> WHAT IS EXPECTED:
Find every line in the records below that contains "cores", and copy it.

------ DATA LISTING

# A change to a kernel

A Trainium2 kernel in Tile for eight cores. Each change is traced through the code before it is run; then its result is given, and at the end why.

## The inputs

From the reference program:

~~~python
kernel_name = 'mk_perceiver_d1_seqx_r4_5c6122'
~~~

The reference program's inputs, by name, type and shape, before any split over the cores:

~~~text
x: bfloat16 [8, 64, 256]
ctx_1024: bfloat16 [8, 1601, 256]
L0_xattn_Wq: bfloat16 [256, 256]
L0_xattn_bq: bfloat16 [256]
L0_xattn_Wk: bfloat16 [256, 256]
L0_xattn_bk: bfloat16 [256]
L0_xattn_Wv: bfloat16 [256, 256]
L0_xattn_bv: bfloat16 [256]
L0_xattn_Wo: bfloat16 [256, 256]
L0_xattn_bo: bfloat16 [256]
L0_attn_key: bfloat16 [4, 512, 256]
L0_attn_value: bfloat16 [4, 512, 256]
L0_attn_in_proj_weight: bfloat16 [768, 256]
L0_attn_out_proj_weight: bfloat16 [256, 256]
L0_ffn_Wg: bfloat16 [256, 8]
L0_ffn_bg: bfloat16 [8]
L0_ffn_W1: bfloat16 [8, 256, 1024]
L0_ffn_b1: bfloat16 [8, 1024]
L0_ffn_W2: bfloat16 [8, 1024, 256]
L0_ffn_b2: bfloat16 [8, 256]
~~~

------------

> SOLUTION TO THIS TASK:
A Trainium2 kernel in Tile for eight cores. Each change is traced through the code before it is run; then its result is given, and at the end why.
The reference program's inputs, by name, type and shape, before any split over the cores:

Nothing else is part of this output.